What are the details of new PTX6 memory consistency model on Turing architecture and how can I compensate for its absence on Pre-Turing archs?

Recently watched a CPPCon Presentation on the following topic: CUDA on Turing Opens New GPU Compute Possibilities

Trie construction was shown as an example.
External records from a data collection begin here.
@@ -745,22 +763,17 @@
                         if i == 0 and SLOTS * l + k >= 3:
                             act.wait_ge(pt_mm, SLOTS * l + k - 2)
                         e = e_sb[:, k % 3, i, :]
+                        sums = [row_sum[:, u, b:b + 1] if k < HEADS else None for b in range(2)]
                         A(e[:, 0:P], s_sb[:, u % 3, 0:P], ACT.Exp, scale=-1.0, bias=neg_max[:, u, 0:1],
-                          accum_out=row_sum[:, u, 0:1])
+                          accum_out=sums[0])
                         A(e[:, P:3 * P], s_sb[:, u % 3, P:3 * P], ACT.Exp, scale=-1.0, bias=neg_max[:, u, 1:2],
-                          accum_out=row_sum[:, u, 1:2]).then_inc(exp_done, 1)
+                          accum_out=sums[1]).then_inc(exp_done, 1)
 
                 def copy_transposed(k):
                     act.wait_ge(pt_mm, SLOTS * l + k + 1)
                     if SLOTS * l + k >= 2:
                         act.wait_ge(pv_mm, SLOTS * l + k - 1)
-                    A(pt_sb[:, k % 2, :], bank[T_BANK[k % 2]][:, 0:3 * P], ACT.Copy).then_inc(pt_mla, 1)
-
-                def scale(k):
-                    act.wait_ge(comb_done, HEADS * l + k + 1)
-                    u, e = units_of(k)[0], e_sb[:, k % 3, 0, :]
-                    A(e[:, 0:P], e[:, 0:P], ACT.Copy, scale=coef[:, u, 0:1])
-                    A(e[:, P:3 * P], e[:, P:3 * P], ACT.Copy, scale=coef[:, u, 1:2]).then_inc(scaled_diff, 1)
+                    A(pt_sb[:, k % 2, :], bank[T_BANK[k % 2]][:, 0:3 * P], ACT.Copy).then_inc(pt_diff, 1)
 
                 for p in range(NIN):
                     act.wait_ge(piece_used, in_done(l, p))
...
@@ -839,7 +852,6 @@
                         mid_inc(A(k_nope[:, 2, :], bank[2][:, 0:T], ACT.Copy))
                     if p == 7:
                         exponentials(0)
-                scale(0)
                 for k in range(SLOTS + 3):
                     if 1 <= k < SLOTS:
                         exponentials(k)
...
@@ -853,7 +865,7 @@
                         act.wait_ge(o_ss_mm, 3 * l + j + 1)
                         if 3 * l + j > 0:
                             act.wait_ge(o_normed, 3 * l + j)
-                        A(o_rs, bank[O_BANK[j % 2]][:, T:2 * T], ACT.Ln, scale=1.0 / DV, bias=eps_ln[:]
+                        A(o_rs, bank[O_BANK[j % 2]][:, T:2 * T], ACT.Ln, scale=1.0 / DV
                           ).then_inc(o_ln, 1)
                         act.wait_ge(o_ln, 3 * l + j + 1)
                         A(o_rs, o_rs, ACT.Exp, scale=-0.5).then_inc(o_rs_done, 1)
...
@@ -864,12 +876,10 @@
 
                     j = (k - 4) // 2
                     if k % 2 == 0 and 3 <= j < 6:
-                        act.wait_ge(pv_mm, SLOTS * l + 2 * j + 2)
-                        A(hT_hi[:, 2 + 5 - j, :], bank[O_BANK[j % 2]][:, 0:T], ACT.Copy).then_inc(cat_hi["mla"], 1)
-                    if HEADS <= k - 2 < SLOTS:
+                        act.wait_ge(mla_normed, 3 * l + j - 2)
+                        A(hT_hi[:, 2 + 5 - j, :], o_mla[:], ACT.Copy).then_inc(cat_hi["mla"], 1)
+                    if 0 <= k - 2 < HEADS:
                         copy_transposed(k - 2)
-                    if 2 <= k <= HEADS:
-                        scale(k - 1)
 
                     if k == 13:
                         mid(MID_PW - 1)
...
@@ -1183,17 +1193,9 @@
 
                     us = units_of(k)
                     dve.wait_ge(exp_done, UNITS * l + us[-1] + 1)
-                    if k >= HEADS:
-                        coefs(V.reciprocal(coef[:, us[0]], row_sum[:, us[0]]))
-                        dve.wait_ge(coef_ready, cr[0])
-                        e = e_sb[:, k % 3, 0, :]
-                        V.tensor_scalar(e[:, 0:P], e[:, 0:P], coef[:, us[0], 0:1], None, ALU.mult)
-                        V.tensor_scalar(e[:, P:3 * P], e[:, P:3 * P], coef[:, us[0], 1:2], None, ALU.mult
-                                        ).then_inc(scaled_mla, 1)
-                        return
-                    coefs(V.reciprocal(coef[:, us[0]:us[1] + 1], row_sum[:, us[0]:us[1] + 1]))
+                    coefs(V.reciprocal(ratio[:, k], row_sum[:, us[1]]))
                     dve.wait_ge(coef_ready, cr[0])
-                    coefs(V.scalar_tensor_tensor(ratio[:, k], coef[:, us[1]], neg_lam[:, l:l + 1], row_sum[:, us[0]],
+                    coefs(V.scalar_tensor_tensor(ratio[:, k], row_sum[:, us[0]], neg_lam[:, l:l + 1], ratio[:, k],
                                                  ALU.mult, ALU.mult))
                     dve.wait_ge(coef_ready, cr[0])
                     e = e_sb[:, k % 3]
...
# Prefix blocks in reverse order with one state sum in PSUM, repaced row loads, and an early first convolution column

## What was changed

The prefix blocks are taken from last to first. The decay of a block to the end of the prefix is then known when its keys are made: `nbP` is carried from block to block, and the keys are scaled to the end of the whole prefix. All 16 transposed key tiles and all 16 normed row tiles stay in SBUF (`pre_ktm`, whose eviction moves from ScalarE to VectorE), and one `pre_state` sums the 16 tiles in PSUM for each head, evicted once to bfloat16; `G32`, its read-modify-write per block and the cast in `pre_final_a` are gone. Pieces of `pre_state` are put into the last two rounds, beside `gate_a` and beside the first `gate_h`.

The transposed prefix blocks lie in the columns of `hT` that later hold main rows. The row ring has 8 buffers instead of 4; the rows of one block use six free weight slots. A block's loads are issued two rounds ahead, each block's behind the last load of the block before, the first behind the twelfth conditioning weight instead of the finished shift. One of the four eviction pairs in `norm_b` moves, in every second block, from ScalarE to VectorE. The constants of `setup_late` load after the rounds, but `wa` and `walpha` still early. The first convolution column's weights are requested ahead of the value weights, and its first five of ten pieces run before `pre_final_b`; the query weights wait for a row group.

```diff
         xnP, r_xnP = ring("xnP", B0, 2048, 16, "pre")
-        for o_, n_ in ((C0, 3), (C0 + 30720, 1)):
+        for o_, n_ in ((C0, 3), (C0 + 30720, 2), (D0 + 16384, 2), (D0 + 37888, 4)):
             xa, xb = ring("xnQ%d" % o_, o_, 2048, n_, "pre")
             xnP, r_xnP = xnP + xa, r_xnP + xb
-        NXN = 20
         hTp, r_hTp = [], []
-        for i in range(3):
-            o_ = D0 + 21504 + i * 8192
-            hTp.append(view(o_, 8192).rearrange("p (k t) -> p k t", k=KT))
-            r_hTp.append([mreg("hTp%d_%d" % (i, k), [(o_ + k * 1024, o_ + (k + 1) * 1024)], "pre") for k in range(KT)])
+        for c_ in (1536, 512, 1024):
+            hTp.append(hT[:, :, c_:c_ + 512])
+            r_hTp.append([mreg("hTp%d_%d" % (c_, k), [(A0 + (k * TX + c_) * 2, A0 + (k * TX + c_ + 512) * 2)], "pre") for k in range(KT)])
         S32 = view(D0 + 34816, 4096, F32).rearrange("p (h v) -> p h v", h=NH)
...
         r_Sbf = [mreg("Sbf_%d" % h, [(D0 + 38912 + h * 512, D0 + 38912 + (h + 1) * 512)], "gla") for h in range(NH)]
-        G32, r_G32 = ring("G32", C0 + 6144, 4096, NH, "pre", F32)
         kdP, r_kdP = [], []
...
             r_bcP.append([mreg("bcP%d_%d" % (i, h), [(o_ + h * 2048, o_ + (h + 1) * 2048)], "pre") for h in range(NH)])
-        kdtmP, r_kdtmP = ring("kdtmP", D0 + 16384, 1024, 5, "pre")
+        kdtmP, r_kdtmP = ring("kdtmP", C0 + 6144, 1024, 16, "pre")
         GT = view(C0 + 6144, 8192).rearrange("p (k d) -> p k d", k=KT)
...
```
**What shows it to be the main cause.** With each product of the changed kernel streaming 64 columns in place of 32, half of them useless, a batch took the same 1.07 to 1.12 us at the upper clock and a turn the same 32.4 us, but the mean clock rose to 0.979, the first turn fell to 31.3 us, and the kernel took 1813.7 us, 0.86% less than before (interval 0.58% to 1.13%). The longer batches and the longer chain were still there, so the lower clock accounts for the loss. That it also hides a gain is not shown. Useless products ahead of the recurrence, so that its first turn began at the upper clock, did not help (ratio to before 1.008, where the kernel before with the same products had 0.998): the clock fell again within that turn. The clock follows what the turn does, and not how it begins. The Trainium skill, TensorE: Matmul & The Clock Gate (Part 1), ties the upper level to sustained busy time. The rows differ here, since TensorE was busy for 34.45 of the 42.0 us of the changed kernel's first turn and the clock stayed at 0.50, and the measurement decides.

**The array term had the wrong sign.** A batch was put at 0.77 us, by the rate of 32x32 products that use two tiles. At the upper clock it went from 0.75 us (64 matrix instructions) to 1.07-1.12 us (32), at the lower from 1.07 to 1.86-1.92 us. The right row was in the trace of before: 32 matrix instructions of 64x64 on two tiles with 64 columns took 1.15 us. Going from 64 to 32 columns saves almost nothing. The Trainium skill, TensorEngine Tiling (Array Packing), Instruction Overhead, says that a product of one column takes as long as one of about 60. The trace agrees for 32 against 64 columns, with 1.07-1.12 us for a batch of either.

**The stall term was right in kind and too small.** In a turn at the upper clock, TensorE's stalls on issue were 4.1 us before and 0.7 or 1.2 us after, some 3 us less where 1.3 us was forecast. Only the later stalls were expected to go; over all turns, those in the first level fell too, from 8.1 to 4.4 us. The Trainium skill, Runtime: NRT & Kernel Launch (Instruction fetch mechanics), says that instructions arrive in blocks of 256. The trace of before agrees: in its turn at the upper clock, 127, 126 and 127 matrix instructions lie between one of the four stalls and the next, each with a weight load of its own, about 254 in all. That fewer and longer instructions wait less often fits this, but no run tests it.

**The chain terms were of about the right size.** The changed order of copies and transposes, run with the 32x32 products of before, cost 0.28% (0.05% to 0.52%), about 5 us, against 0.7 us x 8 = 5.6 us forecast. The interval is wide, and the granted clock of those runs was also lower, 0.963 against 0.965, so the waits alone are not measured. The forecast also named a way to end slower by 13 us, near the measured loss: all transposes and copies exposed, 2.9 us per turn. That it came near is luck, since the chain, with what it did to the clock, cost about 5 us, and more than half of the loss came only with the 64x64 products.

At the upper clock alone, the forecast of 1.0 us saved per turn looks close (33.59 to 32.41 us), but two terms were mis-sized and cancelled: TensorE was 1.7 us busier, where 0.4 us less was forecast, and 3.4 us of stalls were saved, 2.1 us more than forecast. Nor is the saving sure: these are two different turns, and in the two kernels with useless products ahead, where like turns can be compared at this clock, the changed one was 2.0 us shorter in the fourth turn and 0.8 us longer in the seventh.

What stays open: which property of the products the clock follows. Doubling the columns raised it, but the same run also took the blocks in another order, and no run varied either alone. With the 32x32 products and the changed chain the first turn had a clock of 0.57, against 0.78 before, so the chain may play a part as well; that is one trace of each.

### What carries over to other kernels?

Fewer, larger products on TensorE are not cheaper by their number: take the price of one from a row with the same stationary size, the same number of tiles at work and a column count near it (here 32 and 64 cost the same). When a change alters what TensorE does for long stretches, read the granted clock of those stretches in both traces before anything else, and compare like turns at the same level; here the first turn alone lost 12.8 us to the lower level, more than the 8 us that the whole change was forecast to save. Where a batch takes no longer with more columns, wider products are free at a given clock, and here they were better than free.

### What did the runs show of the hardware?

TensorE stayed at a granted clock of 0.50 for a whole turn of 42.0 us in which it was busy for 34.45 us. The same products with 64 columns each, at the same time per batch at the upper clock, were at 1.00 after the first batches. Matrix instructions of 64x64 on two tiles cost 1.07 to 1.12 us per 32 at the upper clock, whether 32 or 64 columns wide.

However, the proposed code would only work on Volta, Xavier, or Turing GPUs, due to Independent Thread Scheduling and the PTX6 memory consistency model. (GitHub link - GitHub - ogiroux/freestanding)

I have two questions:

  1. What exactly is the purpose of all memory order clarifications in the code:
       if(n->next[index].ptr.load(simt::memory_order_acquire) == nullptr) {
		        n->next[index].ptr.wait(nullptr, simt::std::memory_order_acquire);
            else {
                auto next = bump.fetch_add(1, simt::std::memory_order_relaxed);
                n->next[index].ptr.store(next, simt::std::memory_order_release);
  1. I tried to implement my own trie construction on the GPU using atomic CUDA intrinsics, to use on pre-Turing architectures.
        int old = atomicCAS(&n->next[charIndex].set, 0, 1);

        if (old != 0)
            while (n->next[charIndex].ptr == nullptr);
            int oldBumpIndex = atomicAdd(bumpIndex, 1);
            n->next[charIndex].ptr = *bump + oldBumpIndex;
        n = n->next[charIndex].ptr;

Instead of an atomic_flag I introduced a new member (set) to the trie structure and use it to allow only one thread create a new trie node.
The code works, but sort of slow (slower than multithreaded CPU version, probably due to high thread divergence).
What are possible problems with this implementation (especially in the warp context, e.g. - all warps execute the same instruction – meaning whole warp will go spinlocking if at least one of its threads does?) and I don’t really see why I would need memory orderings here (regarding the first question).